BEIJING, March 15, 2021 /PRNewswire/ -- The Board of Directors (the "Board") of Hollysys Automation Technologies Ltd. (NASDAQ: HOLI) ("Hollysys" or the "Company") refers to the announcement made by the Company on February 1, 2021 whereby the Board confirmed receipt of a revised unsolicited consortium proposal to acquire all the outstanding shares of Hollysys made by Shao Baiqing ("Mr. Shao"), Ace Lead Profits Limited ("Ace Lead") and CPE Funds Management Limited (the "Revised Proposal"). The Revised Proposal was exhibited to the Schedule 13D (Amendment No.2) dated January 29, 2021 filed jointly by Mr. Shao and Ace Lead (the "Amended Schedule 13D"). It was stated in the Amended Schedule 13D that Ace Lead is wholly owned and controlled by Mr. Shao and Mr. Shao may be deemed to be a beneficial owner of the shares of the Company held by Ace Lead.
The Board has received notice from Hollysys Committee on Trust Interests (the "Committee") that a legal action has been commenced in the Hong Kong High Court against Mr. Shao and Ace Lead on March 9, 2021 (the "Legal Action"). The Board was notified that the Committee was established in 2009 for the supervision of certain shares issued by the Company held on trust by two vehicle companies for some eligible employees of the Company's subsidiaries in China. It is claimed in the Legal Action that the entire issued shares of Ace Lead are held by Mr. Shao on trust for Dr. Changli Wang ("Dr. Wang") and that the entire lot of 4,144,223 shares of the Company held by Ace Lead is held on trust for certain eligible employees of the Company's subsidiaries in China. Dr. Wang was the CEO and director of the Company until he retired in 2013.
As there is a legal dispute in respect of the beneficial ownership of the Company's shares held by Ace Lead and the beneficial ownership of the shares of Ace Lead held by Mr. Shao, the Company will make the necessary enquiries. Pending resolution of the Legal Action, certain part of the information mentioned the Revised Proposal and the Amended Schedule 13D is yet to be ascertained. The Board considers that the information in this announcement is price-sensitive. Investors and shareholders of the Company should consider the Revised Proposal with caution.

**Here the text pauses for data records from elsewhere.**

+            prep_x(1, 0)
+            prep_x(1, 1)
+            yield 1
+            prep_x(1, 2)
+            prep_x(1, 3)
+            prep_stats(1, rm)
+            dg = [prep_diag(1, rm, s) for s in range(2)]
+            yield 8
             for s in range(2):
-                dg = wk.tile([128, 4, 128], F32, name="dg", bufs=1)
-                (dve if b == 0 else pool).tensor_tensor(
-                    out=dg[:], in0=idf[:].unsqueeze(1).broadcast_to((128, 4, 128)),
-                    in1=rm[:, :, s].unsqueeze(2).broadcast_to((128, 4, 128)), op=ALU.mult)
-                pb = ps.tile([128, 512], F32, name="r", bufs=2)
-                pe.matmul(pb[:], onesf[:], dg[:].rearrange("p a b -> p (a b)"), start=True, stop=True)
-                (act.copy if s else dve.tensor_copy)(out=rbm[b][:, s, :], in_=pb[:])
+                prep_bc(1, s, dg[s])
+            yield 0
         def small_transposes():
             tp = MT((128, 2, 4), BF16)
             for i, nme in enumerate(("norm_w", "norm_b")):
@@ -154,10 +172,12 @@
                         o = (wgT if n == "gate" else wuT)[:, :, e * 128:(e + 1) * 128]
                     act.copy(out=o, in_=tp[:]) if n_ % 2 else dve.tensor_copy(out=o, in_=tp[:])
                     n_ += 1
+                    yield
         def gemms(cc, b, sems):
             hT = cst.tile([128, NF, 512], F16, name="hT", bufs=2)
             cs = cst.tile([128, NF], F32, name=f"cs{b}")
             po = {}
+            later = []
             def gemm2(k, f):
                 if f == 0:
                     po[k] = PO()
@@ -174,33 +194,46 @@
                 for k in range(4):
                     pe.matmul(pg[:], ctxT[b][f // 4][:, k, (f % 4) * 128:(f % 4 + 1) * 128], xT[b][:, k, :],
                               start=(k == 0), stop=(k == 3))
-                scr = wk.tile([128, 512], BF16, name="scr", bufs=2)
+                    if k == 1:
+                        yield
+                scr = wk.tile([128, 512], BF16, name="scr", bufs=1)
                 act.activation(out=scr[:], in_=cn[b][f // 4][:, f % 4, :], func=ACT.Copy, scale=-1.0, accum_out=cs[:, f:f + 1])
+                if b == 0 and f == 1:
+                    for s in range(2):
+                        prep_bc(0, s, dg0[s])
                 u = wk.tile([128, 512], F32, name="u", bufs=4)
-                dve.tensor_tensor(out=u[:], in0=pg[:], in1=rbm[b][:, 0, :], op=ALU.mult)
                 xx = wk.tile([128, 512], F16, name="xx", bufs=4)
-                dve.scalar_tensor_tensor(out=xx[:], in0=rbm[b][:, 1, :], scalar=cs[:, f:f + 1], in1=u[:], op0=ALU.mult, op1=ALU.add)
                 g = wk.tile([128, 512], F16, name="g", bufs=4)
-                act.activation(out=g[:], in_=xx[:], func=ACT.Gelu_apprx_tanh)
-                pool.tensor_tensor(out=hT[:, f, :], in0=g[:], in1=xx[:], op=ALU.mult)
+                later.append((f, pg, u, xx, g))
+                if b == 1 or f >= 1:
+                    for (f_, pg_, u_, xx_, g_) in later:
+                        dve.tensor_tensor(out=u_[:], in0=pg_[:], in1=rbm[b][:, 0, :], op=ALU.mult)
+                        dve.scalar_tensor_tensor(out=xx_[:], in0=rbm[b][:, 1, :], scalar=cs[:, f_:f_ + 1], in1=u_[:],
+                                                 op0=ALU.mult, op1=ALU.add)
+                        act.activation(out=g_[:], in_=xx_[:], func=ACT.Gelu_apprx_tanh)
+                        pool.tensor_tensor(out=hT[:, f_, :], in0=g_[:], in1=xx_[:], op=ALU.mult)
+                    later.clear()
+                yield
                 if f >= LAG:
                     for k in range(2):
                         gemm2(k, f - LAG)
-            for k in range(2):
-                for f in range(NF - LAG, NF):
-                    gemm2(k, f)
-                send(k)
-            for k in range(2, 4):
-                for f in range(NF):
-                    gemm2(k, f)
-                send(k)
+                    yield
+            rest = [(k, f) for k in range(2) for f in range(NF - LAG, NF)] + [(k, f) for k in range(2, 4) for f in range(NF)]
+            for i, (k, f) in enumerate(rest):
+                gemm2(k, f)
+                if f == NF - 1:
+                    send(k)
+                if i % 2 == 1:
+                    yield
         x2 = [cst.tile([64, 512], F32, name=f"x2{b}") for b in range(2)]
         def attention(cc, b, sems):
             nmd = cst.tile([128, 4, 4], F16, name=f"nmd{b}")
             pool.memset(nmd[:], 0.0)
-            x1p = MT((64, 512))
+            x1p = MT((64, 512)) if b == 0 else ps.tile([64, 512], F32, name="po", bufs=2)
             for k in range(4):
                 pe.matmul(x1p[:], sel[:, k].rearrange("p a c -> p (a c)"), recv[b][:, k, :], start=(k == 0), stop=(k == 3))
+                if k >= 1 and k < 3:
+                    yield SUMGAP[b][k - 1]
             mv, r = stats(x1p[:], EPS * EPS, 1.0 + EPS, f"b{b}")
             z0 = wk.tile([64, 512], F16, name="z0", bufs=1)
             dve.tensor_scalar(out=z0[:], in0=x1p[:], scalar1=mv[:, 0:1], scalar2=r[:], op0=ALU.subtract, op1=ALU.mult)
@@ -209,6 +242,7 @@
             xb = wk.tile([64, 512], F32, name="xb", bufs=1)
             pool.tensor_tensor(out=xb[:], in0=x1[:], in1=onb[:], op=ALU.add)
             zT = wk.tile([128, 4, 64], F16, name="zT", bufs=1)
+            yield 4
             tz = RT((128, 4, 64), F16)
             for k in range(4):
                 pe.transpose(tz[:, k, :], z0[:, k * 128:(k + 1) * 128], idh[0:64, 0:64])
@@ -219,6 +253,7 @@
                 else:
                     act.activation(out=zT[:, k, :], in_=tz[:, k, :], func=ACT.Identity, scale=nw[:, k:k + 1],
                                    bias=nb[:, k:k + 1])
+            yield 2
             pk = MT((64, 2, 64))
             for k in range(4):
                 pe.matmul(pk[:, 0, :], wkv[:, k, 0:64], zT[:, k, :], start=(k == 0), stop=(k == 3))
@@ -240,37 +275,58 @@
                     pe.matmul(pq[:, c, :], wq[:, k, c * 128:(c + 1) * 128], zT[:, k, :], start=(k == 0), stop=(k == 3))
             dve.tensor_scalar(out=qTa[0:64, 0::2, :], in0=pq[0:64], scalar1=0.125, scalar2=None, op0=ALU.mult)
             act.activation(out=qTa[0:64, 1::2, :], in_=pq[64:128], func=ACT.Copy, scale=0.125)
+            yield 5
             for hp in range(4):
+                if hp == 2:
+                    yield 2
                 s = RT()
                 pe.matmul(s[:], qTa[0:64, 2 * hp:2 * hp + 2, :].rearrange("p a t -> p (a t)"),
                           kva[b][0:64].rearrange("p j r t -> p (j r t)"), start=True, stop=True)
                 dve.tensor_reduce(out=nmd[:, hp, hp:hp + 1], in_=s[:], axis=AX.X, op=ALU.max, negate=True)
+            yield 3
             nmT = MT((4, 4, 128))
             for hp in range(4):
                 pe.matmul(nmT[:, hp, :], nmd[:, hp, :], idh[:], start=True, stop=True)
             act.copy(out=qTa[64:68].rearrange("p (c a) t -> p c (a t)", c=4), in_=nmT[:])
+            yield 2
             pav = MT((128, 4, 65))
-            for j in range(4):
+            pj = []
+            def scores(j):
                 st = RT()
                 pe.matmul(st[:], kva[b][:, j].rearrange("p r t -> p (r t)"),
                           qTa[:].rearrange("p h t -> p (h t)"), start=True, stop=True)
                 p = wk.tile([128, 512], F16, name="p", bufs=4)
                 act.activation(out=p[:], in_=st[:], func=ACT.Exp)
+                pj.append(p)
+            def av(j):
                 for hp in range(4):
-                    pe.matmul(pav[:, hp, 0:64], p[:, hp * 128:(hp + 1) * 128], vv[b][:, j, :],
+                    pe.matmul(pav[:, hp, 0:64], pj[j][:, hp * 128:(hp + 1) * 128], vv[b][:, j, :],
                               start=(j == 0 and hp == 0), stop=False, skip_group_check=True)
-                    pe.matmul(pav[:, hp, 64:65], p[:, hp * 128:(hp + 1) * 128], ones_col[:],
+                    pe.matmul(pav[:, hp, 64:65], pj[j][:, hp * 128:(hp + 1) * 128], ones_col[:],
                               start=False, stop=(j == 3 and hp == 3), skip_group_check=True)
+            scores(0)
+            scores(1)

The Company shall make further announcement as and when it receives further material information which should be disclosed in the interest of the investors and shareholders of the Company.
About Hollysys Automation Technologies Ltd.
Hollysys is a leading automation control system solutions provider in China, with overseas operations in eight other countries and regions throughout Asia. Leveraging its proprietary technology and deep industry know-how, Hollysys empowers its customers with enhanced operational safety, reliability, efficiency, and intelligence which are critical to their businesses. Hollysys derives its revenues mainly from providing integrated solutions for industrial automation and rail transportation. In industrial automation, Hollysys delivers the full spectrum of automation hardware, software, and services spanning field devices, control systems, enterprise manufacturing management and cloud-based applications. In rail transportation, Hollysys provides advanced signaling control and SCADA (Supervisory Control and Data Acquisition) systems for high-speed rail and urban rail (including subways). Founded in 1993, with technical expertise and innovation, Hollysys has grown from a research team specializing in automation control in the power industry into a group providing integrated automation control system solutions for customers in diverse industry verticals. Hollysys had cumulatively carried out more than 30,000 projects for approximately 17,000 customers in various sectors including power, petrochemical, high-speed rail, and urban rail, in which Hollysys has established leading market positions.
SAFE HARBOUR
This release contains forward-looking statements within the meaning of the Private Securities Litigation Reform Act of 1995. All statements, other than statements of historical fact included herein are "forward-looking statements," including statements regarding: the ability of the Company to achieve its commercial objectives; the business strategy, plans and objectives of the Company and its subsidiaries; and any other statements of non-historical information. These forward-looking statements are often identified by the use of forward-looking terminology such as "believes," "expects" or similar expressions, involve known and unknown risks and uncertainties. Such forward-looking statements, based upon the current beliefs and expectations of Hollysys' management, are subject to risks and uncertainties, which could cause actual results to differ from the forward looking statements. Although the Company believes that the expectations reflected in these forward-looking statements are reasonable, they do involve assumptions, risks and uncertainties, and these expectations may prove to be incorrect. Investors should not place undue reliance on these forward-looking statements, which speak only as of the date of this press release. The Company's actual results could differ materially from those anticipated in these forward-looking statements as a result of a variety of factors, including those discussed in the Company's reports that are filed with the Securities and Exchange Commission and available on its website (http://www.sec.gov). All forward-looking statements attributable to the Company or persons acting on its behalf are expressly qualified in their entirety by these factors. Other than as required under the securities laws, the Company does not assume a duty to update these forward-looking statements.